Nur zwei Seiten später wird dieses nicht-kulturalistische Verständnis des Philosophiebegriffs über den Haufen geworfen, indem das philosophische Feld des 9. und 10. Jh.s auf eine spezifische »kontinuierliche und geschlossene Lehrtradition« und ge­sonderte »epistemische Gemeinschaft« der falāsifa reduziert wird, die sich u. a. durch »die explizite Bezugnahme auf spätantike Curricula und griechische Vorbilder« auszeichnet.
In der Tat ist die Argumentation im dritten Teil der Einleitung nur dann nachvollziehbar, wenn die äußerst problematische Gleich­setzung von »Philosophie« mit falsafa stillschweigend hingenommen wird, denn wo immer hier (XXIX–XXXII) von »Philosophie« die Rede ist, müsste genau genommen falsafa stehen. Mit dieser Gleichsetzung wird die ideologische Selbstbezeichnung und der exklusive Selbstanspruch der falāsifa (mit dem sich die Herausgeber implizit identifizieren) mit der polyvalenten Leitkategorie der Philosophiehistoriographie vermischt, womit der zuvor propagierte offene Philosophiebegriff durch die Hintertür wieder aufgehoben wird. Die Konfusion zweier distinkter Philosophiebegriffe hat mitunter zur äußerst bedauernswerten Entscheidung geführt, den Kalām und insbesondere die Muʿtazila aus dieser Darstellung der Philosophie in der islamischen Welt auszugliedern. Die Argumente, die nach Ansicht Rudolphs den Ausschluss des Kalām rechtfertigen, verdunkeln mehr, als dass sie erhellen, da sie die verzerrende Gleichsetzung von falsafa mit »Philosophie« und von ʿilm al-kalām mit »Theologie« unbegründet voraussetzen und daraus weitreichende Schlussfolgerungen ziehen; sie sind gar sachlich falsch, da die grundlegenden Pfeiler der muʿtazilitischen Lehre (Kosmologie, Gotteslehre, Epistemologie, Handlungstheorie, Hermeneutik usw.) nach explizitem Selbstanspruch ihrer Repräsen­tanten nur offenbarungsunabhängig hergeleitet werden können. Rudolphs Behauptung, die Muʿtazila hätte die Offenbarung als gleichwertige Erkenntnisquelle neben der Ratio akzeptiert (XXX), beruht auf einem groben Missverständnis.
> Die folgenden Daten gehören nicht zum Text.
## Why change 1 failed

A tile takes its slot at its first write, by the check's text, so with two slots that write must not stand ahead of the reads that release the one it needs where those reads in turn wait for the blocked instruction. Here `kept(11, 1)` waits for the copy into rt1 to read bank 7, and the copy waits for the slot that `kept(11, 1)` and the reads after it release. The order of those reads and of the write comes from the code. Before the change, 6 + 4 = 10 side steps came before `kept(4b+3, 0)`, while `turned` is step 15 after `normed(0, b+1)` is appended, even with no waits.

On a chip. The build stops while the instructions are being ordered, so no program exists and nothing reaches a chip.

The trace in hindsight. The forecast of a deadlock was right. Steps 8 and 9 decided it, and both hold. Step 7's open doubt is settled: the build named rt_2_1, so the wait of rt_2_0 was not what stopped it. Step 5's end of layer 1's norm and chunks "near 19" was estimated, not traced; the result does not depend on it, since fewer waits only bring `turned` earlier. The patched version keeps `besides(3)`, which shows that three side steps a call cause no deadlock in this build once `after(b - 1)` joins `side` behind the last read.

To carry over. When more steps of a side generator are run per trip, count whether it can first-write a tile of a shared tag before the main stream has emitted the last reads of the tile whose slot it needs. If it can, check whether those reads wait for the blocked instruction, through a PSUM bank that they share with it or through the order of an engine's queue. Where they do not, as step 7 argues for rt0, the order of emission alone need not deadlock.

Die von Rudolph für seine Zwecke angeführte Studie Gimarets hält denn auch richtig fest, dass für die Muʿtazila Koranzitate [bzw. Bibelzitate im Falle der jüdischen Muʿtazila] »ne peuvent intervenir qu’à titre de confirmation des preuves rationnelles«. Die Tatsache, dass die muʿtazilitische Lehre von außen betrachtet (und insbesondere aus der polemischen Sicht der falāsifa) als »niemals wirklich voraussetzungslos« oder als »der Offenbarung zugeordnet« betrachtet worden ist (XXX f.), ist in dieser Hinsicht völlig belanglos. Niemand würde ernsthaft argumentieren, die aristotelische Kosmologie oder die (neu-)platonische Seelenlehre müsse aus der Philosophiegeschichtsschreibung verbannt werden, weil sie – entgegen ihrem Selbstanspruch – offensichtlich niemals als wirklich voraussetzungslos betrachtet werden kann.
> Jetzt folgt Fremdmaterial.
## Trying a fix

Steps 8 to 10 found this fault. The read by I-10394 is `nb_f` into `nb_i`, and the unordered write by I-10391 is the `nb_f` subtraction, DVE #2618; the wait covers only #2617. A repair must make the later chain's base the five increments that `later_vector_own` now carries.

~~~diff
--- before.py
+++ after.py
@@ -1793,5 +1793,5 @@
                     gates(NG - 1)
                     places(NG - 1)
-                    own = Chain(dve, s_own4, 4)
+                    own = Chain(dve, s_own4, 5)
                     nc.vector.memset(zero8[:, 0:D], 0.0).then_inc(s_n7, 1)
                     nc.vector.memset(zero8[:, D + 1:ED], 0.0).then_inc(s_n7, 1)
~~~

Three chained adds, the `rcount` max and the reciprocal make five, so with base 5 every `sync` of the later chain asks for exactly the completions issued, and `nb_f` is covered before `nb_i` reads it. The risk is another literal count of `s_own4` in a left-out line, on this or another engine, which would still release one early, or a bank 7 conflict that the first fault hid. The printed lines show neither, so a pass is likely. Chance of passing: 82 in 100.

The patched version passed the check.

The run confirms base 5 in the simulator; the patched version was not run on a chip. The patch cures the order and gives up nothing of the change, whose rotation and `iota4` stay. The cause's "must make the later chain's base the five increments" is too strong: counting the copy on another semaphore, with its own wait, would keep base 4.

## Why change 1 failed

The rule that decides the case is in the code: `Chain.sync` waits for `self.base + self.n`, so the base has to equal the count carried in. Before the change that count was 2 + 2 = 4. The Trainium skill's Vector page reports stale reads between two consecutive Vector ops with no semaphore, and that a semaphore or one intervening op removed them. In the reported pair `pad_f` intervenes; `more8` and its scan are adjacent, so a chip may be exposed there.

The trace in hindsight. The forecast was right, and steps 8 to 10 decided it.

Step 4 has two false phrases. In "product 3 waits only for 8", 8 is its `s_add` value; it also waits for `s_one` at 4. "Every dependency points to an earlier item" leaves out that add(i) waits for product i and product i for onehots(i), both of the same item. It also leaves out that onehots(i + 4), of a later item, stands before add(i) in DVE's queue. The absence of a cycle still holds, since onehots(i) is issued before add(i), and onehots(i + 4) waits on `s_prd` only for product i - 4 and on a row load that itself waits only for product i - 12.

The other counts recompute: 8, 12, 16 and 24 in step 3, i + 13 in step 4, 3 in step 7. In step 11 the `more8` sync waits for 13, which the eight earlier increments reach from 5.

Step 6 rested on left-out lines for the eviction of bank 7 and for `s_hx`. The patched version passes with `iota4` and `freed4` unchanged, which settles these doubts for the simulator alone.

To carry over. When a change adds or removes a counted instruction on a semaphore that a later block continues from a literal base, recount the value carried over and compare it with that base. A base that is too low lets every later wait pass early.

Die Nichtberücksichtigung des Kalām im ersten Band dieser neuen Reihe wird sich zwangsläufig auf die Darstellung der Folgebände auswirken. Es wird eine Philosophiegeschichte mit Prothese sein, da ihr ein Teil ihrer Vorgeschichte fehlen wird, die unentbehrlich gewesen wäre, um eines ihrer wesentlichen Standbeine adäquat zu verstehen.